- Task details
Range to reproduce from the entries below: the line with "2:4, :], op=ALU.add)", the line with "kb_mm(s1, 0, 0)", and every line in between. Give them exactly and give nothing else.

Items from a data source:
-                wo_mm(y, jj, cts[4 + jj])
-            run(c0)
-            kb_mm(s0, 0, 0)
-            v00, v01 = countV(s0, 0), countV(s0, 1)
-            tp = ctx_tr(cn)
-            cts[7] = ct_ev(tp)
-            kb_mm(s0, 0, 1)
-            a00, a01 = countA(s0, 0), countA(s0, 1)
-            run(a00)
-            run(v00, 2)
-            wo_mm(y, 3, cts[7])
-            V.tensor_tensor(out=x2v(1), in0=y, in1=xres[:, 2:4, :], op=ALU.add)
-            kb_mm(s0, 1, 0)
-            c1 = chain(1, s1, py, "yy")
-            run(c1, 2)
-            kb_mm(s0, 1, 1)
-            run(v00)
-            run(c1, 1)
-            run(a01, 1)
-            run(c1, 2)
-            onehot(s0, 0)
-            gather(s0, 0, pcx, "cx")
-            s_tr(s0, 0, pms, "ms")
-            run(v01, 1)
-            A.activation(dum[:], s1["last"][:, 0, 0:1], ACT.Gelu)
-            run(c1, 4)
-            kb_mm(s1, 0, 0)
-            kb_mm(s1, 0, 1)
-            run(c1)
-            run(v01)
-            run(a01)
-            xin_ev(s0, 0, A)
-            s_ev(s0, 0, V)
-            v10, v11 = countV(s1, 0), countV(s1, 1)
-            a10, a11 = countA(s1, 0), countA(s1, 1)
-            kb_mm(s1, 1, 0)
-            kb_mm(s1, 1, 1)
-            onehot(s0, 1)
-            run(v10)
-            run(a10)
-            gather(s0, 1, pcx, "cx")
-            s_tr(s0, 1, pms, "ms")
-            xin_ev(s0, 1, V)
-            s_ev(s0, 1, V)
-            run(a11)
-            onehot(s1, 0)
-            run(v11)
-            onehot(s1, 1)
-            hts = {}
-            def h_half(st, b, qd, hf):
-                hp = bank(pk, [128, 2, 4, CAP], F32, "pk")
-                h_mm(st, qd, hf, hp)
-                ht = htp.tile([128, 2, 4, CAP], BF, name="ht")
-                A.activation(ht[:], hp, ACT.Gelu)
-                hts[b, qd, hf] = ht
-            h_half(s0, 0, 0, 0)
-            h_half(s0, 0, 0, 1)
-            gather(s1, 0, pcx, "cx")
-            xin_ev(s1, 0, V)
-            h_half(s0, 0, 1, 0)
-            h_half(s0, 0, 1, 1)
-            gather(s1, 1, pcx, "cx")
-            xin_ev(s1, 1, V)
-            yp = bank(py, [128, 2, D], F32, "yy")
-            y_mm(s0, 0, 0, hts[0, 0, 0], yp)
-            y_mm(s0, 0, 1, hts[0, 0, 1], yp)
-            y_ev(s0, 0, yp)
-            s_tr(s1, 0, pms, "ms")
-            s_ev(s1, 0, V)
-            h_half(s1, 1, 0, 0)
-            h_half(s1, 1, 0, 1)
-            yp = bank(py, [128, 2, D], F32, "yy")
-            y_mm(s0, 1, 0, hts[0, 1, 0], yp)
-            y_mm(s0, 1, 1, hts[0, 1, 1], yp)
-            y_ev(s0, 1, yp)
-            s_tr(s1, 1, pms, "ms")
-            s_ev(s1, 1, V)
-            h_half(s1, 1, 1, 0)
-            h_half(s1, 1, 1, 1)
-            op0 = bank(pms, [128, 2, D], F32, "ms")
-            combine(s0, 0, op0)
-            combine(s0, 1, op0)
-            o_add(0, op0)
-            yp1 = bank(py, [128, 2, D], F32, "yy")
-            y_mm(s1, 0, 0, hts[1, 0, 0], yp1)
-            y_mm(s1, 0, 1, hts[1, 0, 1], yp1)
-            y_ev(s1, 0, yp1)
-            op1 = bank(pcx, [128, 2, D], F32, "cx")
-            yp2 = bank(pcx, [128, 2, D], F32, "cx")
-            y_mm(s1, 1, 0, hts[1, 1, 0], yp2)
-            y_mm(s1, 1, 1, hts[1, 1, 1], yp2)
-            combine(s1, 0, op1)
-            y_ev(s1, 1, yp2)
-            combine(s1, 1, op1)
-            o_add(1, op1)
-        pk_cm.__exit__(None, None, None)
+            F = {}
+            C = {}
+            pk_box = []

- Finished exercise
-            V.tensor_tensor(out=x2v(1), in0=y, in1=xres[:, 2:4, :], op=ALU.add)
-            kb_mm(s0, 1, 0)
-            c1 = chain(1, s1, py, "yy")
-            run(c1, 2)
-            kb_mm(s0, 1, 1)
-            run(v00)
-            run(c1, 1)
-            run(a01, 1)
-            run(c1, 2)
-            onehot(s0, 0)
-            gather(s0, 0, pcx, "cx")
-            s_tr(s0, 0, pms, "ms")
-            run(v01, 1)
-            A.activation(dum[:], s1["last"][:, 0, 0:1], ACT.Gelu)
-            run(c1, 4)
-            kb_mm(s1, 0, 0)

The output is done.